### The input
:::::

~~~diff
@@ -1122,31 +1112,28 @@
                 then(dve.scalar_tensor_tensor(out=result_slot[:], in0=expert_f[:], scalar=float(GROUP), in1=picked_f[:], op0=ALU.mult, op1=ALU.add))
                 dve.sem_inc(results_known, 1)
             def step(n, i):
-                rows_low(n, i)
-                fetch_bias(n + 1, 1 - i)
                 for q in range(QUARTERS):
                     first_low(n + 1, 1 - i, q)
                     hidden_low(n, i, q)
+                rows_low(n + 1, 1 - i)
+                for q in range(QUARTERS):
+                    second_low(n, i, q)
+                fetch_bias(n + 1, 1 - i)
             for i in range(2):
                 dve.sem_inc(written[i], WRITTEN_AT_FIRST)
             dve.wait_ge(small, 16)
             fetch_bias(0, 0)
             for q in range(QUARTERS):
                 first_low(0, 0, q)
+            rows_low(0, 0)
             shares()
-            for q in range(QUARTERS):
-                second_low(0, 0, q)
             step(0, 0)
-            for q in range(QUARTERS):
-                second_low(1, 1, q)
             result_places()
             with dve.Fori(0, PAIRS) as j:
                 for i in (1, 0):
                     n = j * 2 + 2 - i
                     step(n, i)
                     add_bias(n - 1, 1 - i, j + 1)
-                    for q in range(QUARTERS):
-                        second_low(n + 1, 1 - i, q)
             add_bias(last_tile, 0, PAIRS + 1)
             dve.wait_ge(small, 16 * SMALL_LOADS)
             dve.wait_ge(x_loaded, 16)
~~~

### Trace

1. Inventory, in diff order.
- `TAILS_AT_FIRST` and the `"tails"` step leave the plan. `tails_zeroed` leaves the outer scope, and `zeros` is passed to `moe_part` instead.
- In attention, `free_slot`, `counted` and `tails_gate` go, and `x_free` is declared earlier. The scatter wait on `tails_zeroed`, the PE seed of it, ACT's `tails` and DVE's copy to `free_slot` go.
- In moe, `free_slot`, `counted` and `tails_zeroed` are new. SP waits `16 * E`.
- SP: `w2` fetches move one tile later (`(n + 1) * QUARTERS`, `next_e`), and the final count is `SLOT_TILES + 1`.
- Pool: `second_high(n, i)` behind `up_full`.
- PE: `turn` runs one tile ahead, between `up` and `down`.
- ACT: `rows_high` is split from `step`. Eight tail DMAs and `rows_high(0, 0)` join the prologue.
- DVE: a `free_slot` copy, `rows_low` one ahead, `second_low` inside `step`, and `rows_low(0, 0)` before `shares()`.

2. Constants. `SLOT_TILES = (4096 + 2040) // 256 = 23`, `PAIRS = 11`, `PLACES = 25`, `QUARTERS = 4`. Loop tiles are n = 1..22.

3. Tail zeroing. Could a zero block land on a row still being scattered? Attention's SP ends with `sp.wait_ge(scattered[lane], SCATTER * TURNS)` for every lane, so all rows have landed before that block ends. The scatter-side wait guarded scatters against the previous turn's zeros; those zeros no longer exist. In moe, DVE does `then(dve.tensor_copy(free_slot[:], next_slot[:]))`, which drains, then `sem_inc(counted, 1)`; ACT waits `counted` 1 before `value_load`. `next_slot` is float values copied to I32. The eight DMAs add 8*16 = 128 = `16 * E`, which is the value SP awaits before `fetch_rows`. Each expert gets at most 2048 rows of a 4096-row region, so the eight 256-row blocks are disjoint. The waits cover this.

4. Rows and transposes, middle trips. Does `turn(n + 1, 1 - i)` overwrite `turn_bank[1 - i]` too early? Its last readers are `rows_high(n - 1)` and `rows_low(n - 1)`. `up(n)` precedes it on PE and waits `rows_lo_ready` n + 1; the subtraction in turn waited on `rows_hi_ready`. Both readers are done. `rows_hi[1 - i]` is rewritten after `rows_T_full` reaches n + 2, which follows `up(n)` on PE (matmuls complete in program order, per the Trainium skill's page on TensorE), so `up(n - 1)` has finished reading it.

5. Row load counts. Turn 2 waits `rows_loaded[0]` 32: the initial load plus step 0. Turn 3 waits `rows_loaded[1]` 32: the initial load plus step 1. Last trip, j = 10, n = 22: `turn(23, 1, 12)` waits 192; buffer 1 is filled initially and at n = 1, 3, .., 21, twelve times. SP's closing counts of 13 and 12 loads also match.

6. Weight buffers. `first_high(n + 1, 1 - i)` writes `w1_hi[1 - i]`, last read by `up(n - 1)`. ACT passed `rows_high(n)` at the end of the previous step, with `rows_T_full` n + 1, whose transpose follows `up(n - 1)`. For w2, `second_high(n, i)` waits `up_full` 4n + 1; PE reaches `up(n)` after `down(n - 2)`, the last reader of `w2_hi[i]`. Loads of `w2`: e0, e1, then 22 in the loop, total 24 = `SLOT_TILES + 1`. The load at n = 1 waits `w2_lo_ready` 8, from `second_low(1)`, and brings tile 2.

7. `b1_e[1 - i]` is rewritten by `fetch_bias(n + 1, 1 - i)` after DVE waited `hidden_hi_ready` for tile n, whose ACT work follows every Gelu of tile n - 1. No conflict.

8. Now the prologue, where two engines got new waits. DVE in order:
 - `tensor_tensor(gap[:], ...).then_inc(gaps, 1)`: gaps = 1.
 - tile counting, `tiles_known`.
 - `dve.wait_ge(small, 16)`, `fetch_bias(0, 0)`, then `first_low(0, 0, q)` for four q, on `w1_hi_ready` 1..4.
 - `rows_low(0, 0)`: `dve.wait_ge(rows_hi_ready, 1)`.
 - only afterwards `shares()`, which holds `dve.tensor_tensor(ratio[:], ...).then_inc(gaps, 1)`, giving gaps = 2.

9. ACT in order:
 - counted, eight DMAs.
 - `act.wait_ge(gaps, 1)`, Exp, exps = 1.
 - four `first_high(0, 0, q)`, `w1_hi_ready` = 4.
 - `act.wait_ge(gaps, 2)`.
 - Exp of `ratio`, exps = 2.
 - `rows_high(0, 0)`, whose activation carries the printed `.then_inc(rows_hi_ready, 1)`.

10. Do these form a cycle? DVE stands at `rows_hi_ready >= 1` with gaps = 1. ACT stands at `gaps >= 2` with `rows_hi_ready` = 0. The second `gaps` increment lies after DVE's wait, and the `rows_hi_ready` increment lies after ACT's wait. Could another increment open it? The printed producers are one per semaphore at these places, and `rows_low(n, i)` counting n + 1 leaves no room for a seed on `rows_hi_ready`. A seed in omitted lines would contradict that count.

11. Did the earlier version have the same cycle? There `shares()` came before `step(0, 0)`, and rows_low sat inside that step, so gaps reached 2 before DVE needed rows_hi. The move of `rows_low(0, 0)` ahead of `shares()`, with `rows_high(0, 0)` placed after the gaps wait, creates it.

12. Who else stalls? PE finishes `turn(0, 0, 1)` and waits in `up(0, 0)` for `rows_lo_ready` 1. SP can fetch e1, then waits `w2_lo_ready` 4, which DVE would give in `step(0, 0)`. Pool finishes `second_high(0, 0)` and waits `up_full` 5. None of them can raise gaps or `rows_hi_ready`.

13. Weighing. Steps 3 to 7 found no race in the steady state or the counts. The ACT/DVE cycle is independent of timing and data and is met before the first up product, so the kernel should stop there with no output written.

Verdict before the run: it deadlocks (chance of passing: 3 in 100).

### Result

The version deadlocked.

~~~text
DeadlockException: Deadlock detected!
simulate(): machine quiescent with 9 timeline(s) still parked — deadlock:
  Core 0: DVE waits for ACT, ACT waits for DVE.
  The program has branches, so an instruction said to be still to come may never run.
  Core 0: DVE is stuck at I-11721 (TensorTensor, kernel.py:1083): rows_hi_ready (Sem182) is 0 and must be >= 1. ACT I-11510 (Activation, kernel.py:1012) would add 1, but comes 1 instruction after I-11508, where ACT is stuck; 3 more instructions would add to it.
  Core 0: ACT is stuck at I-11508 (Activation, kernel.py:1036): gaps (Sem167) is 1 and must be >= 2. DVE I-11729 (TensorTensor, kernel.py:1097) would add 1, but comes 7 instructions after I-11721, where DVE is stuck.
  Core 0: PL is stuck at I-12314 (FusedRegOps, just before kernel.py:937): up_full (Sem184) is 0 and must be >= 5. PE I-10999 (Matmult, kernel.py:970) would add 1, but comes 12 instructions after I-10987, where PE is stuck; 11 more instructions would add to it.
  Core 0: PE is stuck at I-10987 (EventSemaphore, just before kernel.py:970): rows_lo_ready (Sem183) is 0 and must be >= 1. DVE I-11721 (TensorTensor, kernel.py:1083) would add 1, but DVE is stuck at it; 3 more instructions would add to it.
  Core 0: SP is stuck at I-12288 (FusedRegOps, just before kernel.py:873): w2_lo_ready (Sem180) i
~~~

:::::

### Task description
Go through the records line by line and count those containing the string "every". Give only the total.

### Written solution
2